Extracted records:
*** Begin section ***

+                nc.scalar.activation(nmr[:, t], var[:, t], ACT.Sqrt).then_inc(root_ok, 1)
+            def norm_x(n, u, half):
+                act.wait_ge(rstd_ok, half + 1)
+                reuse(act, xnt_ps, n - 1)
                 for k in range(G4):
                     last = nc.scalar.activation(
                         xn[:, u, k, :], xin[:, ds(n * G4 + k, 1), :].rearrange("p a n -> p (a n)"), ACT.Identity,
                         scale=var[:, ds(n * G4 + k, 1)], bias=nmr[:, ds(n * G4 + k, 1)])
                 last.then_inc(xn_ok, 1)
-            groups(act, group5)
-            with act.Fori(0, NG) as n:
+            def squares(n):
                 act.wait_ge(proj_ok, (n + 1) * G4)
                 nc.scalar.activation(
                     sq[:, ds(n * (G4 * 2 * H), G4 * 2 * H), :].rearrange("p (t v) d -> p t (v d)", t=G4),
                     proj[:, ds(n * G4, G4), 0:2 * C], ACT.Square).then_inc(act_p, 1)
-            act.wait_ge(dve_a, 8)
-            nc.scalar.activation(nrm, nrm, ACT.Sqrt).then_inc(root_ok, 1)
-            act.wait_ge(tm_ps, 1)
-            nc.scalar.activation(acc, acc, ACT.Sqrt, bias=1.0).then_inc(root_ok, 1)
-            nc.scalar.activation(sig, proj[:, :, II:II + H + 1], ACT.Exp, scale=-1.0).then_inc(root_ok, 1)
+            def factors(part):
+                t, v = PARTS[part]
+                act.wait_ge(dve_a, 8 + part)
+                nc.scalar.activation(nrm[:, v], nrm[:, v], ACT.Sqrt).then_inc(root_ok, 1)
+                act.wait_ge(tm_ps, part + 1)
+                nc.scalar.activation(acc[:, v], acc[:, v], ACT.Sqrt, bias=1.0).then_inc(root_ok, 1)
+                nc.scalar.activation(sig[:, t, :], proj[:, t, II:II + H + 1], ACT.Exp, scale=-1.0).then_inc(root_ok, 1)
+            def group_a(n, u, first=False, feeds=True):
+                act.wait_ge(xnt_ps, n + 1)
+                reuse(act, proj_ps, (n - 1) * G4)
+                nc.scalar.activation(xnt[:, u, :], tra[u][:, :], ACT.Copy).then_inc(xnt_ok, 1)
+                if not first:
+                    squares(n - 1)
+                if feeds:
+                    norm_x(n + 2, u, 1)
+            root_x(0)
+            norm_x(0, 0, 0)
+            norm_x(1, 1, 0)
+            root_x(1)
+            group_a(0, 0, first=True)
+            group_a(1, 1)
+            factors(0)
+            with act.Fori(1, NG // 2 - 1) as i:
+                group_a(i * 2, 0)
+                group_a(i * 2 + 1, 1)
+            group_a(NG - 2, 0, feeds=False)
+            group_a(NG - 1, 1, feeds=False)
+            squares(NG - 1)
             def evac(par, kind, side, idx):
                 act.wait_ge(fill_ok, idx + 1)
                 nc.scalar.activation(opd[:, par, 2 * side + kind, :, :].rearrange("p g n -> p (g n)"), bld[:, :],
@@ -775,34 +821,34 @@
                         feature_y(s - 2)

*** End section ***

*HOW TO COMPLETE THIS TASK*
Once you find the line with "norm_x(0, 0, 0)" above, print it and every line after it up to and including the line with "squares(NG - 1)", exactly as written and nothing else.

*REPLY*
+            norm_x(0, 0, 0)
+            norm_x(1, 1, 0)
+            root_x(1)
+            group_a(0, 0, first=True)
+            group_a(1, 1)
+            factors(0)
+            with act.Fori(1, NG // 2 - 1) as i:
+                group_a(i * 2, 0)
+                group_a(i * 2 + 1, 1)
+            group_a(NG - 2, 0, feeds=False)
+            group_a(NG - 1, 1, feeds=False)
+            squares(NG - 1)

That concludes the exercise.